Archive

Archive for October, 2009

XML parsing with groovy on the command line

October 8th, 2009 2 comments

To continue with the command line programming theme, I will move over to Groovy. One of the strengths of Groovy, and something I have been doing a lot of lately, is XML processing. Groovy has 2 standard libraries for parsing XML, XmlSlurper and XmlParser. In this post I will look at using XmlSlurper as a pseudo grep tool for looking up values in XML.

Now grep is great for finding instances of a string in files. Problem with XML is that every string is wrapped by ugly XML tags and a lot of XML documents are not neatly split over new lines. Also the requirement may want to find 2 relevant tags that relate to each other in a given XML structure but which may be many lines apart. Also there could be tags named the same way at different levels of the XML, so intelligent parsing is the only way to go.

For an example I will use the following XML:

<listings>
  <listing>
    <agency>
      <name>Obera Associates</name>
      <suburb>MELBOURNE</suburb>
      <post-code>3000</post-code>
    </agency>
    <price>$4,500</price>
    <address>
      <suburb>RICHMOND</suburb>
      <street>Victoria Street</street>
      <state>Vitoria</state>
      <post-code>3121</post-code>
    </address>
  </listing>
</listings>

Each file can have many listings, and there could be many files. To find out if all the “listings” for RICHOMOND 3121 have been uploaded to the listings ingest-a-nator, a crude test may be to double check how many such suburb/postcode instances there were in the original files. As already mentioned grep would be a pain to use especially as there are 2 suburb/postcodes for each listing node and you are only interested in one. So here is the Groovy solution.

$ groovy -e 'dir = new File("."); dir.eachFileMatch(~".*xml") { file -> \
    doc = new XmlSlurper().parse(file); doc.listing.address.each { address -> \
         println address."post-code".toString() + address.state \
    } \
}'

One gotcha that I found was that to print 2 nodes in a row, a + sign is not enough. As they are of type
groovy.util.slurpersupport.NodeChildren
, at least the first needs to be changed to a string with the toString() call.

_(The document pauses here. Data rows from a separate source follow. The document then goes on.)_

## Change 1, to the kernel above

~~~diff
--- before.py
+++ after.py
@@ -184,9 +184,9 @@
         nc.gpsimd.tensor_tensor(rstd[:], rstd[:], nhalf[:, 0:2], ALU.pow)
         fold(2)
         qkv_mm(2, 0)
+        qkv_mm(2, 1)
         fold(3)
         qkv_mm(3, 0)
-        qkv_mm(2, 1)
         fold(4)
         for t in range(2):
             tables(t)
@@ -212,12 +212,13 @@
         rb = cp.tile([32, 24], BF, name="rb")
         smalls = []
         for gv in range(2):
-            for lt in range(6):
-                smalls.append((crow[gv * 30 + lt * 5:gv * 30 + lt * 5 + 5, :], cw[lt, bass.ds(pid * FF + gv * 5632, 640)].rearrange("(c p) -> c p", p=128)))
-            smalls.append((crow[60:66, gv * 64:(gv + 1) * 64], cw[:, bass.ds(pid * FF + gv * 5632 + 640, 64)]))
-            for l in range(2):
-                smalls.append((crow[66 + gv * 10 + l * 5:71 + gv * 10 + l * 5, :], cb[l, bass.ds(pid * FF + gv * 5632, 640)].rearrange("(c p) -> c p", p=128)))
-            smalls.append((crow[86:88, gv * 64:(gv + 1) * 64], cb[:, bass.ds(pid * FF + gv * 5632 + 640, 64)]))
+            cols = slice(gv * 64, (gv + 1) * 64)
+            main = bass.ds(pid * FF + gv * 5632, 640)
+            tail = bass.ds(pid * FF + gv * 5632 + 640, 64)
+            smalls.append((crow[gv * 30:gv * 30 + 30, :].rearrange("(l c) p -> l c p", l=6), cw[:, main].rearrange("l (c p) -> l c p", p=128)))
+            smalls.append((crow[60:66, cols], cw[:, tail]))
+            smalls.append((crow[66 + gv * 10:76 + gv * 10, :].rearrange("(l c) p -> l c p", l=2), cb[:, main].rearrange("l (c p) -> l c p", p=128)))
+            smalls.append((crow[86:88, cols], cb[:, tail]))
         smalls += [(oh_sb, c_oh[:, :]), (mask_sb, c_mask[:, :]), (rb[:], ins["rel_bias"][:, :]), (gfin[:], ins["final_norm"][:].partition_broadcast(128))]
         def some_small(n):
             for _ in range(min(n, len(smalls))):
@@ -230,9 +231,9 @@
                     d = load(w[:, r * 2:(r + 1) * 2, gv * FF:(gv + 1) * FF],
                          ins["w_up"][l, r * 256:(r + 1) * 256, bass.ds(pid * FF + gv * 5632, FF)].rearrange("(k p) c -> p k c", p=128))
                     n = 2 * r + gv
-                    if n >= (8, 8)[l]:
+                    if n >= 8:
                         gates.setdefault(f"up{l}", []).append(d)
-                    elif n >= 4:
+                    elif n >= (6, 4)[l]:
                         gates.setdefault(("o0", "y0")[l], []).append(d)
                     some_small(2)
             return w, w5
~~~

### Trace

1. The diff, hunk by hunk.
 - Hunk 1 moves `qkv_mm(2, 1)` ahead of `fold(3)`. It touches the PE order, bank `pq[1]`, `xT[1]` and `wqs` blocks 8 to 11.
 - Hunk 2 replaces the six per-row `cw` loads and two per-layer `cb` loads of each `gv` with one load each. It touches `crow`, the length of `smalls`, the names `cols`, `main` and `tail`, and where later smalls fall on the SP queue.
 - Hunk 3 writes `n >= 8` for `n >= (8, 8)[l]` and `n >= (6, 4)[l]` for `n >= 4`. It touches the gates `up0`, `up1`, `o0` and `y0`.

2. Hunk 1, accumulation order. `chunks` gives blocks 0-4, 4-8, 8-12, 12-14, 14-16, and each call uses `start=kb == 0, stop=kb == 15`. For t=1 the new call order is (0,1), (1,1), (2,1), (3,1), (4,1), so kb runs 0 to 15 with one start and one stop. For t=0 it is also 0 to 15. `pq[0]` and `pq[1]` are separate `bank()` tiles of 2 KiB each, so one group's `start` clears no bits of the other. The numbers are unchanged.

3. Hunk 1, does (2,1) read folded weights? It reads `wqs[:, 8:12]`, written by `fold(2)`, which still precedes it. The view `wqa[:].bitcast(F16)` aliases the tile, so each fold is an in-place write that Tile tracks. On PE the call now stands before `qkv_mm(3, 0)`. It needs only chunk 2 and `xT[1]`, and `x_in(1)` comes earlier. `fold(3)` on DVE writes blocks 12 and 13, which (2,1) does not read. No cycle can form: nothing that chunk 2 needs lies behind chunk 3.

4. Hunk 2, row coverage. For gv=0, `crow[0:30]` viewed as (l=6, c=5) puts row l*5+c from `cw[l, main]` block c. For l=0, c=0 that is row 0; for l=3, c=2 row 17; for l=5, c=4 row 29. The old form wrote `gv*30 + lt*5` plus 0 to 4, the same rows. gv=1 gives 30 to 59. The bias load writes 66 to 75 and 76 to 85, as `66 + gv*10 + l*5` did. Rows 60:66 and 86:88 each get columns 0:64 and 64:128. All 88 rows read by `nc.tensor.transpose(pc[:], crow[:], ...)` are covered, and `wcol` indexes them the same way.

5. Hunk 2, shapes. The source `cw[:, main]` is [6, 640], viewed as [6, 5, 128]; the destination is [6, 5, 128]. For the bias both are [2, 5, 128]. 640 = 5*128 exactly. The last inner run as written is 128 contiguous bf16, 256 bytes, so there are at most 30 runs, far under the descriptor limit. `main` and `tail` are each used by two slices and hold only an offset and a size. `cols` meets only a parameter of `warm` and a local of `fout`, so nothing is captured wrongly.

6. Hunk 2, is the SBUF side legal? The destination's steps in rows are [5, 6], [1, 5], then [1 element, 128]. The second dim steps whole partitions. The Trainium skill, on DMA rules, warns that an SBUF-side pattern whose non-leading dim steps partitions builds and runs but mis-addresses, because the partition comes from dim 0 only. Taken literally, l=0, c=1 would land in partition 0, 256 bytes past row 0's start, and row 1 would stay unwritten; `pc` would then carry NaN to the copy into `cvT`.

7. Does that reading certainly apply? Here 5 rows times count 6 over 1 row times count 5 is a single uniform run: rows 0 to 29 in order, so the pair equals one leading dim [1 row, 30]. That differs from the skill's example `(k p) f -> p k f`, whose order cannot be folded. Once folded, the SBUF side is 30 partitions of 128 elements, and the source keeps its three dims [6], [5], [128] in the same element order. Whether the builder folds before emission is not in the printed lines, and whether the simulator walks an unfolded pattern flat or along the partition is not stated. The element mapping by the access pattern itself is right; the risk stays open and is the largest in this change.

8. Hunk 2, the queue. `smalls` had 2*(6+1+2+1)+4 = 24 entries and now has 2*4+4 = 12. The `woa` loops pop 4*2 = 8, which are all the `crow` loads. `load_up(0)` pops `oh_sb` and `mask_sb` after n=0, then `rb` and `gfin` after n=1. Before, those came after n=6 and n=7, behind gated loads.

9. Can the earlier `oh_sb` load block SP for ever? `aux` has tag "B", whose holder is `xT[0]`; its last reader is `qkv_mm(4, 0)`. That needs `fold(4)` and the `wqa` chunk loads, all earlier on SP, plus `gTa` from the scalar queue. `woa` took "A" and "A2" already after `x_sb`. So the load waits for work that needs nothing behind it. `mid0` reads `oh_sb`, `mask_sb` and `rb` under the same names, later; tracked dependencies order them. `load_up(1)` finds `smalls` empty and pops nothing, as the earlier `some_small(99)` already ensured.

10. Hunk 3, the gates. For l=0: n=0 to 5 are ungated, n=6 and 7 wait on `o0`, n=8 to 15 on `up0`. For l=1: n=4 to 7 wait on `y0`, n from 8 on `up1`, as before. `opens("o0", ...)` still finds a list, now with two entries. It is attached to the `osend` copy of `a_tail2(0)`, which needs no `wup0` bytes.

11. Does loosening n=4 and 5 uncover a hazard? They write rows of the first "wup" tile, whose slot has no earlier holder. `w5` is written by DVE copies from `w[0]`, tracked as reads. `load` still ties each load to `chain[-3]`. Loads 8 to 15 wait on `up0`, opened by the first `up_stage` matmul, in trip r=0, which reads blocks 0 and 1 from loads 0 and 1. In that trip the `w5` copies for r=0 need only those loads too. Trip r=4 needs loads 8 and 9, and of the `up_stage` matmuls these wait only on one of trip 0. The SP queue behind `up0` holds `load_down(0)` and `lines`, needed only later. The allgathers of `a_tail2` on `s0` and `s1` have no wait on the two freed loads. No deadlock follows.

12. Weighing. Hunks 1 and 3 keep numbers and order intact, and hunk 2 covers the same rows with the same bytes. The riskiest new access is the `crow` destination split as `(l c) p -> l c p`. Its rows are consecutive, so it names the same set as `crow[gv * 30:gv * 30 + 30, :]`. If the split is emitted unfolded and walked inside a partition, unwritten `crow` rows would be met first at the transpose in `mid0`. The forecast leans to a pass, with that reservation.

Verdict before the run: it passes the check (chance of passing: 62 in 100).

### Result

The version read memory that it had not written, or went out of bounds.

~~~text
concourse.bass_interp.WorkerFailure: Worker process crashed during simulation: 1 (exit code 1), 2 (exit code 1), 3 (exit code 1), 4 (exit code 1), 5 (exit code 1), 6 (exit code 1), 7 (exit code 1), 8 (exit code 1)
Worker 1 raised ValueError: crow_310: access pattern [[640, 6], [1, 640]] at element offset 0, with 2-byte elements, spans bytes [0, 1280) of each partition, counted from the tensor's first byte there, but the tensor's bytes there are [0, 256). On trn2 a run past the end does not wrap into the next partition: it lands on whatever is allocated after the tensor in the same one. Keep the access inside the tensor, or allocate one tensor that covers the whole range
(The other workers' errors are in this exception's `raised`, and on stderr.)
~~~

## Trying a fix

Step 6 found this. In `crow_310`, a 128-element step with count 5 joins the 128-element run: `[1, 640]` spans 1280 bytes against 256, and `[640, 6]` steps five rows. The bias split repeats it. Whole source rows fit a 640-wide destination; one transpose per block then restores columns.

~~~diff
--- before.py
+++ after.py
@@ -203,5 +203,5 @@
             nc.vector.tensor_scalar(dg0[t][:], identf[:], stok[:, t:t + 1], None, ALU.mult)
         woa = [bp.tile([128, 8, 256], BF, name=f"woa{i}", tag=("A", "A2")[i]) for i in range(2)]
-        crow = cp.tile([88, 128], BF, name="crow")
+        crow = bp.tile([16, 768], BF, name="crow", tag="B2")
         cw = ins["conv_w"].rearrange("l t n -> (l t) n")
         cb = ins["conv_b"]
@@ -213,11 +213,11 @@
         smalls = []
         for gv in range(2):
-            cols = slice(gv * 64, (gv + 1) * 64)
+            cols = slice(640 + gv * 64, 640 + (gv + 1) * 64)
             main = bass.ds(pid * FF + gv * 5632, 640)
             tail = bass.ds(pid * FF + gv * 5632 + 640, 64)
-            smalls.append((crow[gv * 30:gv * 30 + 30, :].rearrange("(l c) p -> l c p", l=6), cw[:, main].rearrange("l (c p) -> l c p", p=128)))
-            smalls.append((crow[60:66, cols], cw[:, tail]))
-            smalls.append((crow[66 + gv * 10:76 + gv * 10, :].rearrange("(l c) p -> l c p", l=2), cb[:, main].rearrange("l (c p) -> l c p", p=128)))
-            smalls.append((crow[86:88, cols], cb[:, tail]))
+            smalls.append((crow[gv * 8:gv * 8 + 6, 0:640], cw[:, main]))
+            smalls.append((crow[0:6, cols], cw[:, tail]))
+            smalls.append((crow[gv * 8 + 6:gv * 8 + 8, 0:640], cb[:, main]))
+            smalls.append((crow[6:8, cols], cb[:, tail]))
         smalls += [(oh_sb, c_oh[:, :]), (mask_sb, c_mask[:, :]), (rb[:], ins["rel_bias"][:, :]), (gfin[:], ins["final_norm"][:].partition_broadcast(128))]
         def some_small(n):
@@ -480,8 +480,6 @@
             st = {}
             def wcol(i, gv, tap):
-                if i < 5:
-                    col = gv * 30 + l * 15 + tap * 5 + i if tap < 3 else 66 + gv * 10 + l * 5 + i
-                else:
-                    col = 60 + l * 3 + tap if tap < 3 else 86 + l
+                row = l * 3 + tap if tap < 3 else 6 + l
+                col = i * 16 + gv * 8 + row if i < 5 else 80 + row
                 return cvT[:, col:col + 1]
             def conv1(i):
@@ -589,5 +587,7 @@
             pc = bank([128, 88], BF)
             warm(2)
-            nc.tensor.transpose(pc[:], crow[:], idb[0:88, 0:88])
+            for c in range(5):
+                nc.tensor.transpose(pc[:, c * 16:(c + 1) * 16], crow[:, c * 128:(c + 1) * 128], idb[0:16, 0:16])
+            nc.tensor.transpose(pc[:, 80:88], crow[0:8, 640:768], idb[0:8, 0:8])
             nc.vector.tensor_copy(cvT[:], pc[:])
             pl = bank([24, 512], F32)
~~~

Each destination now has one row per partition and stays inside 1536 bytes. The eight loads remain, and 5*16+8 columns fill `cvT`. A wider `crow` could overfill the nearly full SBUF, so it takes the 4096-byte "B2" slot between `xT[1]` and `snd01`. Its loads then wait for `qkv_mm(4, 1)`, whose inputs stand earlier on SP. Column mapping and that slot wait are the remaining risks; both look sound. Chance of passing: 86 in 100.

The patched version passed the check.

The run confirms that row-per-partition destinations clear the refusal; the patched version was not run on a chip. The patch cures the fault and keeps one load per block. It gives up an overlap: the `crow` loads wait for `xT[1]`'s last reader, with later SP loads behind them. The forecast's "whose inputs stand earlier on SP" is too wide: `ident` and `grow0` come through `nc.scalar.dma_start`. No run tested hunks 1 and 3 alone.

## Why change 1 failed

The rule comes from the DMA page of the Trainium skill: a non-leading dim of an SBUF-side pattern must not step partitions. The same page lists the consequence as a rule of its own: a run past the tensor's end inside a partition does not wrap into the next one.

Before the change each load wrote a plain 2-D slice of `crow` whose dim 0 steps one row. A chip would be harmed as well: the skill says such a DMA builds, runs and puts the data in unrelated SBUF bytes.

To expand this to use larger files more memory may have to be given to the executing process, to give 1GB this would mean adding
JAVA_OPTS="-Xmx1024M"
like so:

$ JAVA_OPTS="-Xmx1024M" \
groovy -e 'dir = new File("."); dir.eachFileMatch(~".*xml") { file -> \
    doc = new XmlSlurper().parse(file); doc.listing.address.each { address -> \
        println address."post-code".toString() + address.state\
    } \
}' | sort | uniq -c

this also includes a pipe to unix favorites sort and uniq -c to give a histogram like count of each suburb/postcode combination.

I was going to suggest that if the XML is not perfect (like if it is HTML) or may have some badly encoded characters that are not valid UTF-8 and which would return an error similar to:

org.xml.sax.SAXParseException: An invalid XML character (Unicode: 0x1c)
was found in the element content of the document.

a more lenient parser like TagSoup could be used. In my case this worked but unfortunately in this case this silently fails like so

$ groovy -e 'println new XmlSlurper().parseText("""
<ls><l><a><n>micsar</n></a><adr><suburb>RICHMOND</suburb></adr></l></ls>
""").l.adr.suburb'
RICHMOND
$ CLASSPATH=tagsoup-1.2.jar \
groovy -e 'println new XmlSlurper(new org.ccil.cowan.tagsoup.Parser()).parseText("""
<ls><l><a><n>micsar</n></a><adr><suburb>RICHMOND</suburb></adr></l></ls>
""").l.adr.suburb'
 
$ CLASSPATH=tagsoup-1.2.jar \
groovy -e 'println new XmlSlurper(new org.ccil.cowan.tagsoup.Parser()).parseText("""
<ls><l><a><n>micsar</n></a><adr><suburb>RICHMOND</suburb></adr></l></ls>
""")'
micsarRICHMOND

It is the 2nd scenario above that seems not to work when using TagSoup, maybe some combination with Groovy? not sure for the moment.